● Task goal: All of the entries need to be copied character for character.

··· Data to examine ···

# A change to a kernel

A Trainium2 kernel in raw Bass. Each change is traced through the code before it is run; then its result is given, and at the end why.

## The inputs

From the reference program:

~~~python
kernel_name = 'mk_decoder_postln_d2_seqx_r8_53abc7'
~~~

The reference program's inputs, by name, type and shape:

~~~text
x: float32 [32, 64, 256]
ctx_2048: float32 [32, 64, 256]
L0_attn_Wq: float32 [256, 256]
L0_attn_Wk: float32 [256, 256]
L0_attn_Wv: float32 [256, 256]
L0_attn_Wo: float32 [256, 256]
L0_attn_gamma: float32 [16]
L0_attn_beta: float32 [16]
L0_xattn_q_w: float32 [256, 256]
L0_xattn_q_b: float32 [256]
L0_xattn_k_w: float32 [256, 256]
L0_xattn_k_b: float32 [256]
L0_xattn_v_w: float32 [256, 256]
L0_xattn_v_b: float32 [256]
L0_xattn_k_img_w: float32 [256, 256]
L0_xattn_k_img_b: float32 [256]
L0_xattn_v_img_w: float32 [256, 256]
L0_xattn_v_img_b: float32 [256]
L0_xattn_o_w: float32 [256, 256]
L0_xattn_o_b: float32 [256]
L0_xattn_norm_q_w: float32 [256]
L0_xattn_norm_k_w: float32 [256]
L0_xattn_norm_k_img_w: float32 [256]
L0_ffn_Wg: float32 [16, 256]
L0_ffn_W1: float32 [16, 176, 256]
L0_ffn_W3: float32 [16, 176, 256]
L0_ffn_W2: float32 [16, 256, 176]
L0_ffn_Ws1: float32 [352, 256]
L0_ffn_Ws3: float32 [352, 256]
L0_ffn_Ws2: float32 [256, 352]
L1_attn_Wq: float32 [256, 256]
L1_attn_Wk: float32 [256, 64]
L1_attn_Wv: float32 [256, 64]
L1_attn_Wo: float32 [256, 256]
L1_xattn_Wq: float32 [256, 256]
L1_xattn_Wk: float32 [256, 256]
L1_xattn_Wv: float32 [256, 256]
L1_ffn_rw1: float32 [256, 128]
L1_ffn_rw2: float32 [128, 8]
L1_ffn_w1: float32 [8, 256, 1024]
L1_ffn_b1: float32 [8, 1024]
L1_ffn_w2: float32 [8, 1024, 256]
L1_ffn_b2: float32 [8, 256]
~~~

···

● Exercise output:
# A change to a kernel

A Trainium2 kernel in raw Bass. Each change is traced through the code before it is run; then its result is given, and at the end why.

## The inputs

From the reference program:

~~~python
kernel_name = 'mk_decoder_postln_d2_seqx_r8_53abc7'
~~~

The reference program's inputs, by name, type and shape:

~~~text
x: float32 [32, 64, 256]
ctx_2048: float32 [32, 64, 256]
L0_attn_Wq: float32 [256, 256]
L0_attn_Wk: float32 [256, 256]
L0_attn_Wv: float32 [256, 256]
L0_attn_Wo: float32 [256, 256]
L0_attn_gamma: float32 [16]
L0_attn_beta: float32 [16]
L0_xattn_q_w: float32 [256, 256]
L0_xattn_q_b: float32 [256]
L0_xattn_k_w: float32 [256, 256]
L0_xattn_k_b: float32 [256]
L0_xattn_v_w: float32 [256, 256]
L0_xattn_v_b: float32 [256]
L0_xattn_k_img_w: float32 [256, 256]
L0_xattn_k_img_b: float32 [256]
L0_xattn_v_img_w: float32 [256, 256]
L0_xattn_v_img_b: float32 [256]
L0_xattn_o_w: float32 [256, 256]
L0_xattn_o_b: float32 [256]
L0_xattn_norm_q_w: float32 [256]
L0_xattn_norm_k_w: float32 [256]
L0_xattn_norm_k_img_w: float32 [256]
L0_ffn_Wg: float32 [16, 256]
L0_ffn_W1: float32 [16, 176, 256]
L0_ffn_W3: float32 [16, 176, 256]
L0_ffn_W2: float32 [16, 256, 176]
L0_ffn_Ws1: float32 [352, 256]
L0_ffn_Ws3: float32 [352, 256]
L0_ffn_Ws2: float32 [256, 352]
L1_attn_Wq: float32 [256, 256]
L1_attn_Wk: float32 [256, 64]
L1_attn_Wv: float32 [256, 64]
L1_attn_Wo: float32 [256, 256]
L1_xattn_Wq: float32 [256, 256]
L1_xattn_Wk: float32 [256, 256]
L1_xattn_Wv: float32 [256, 256]
L1_ffn_rw1: float32 [256, 128]
L1_ffn_rw2: float32 [128, 8]
L1_ffn_w1: float32 [8, 256, 1024]
L1_ffn_b1: float32 [8, 1024]
L1_ffn_w2: float32 [8, 1024, 256]
L1_ffn_b2: float32 [8, 256]
~~~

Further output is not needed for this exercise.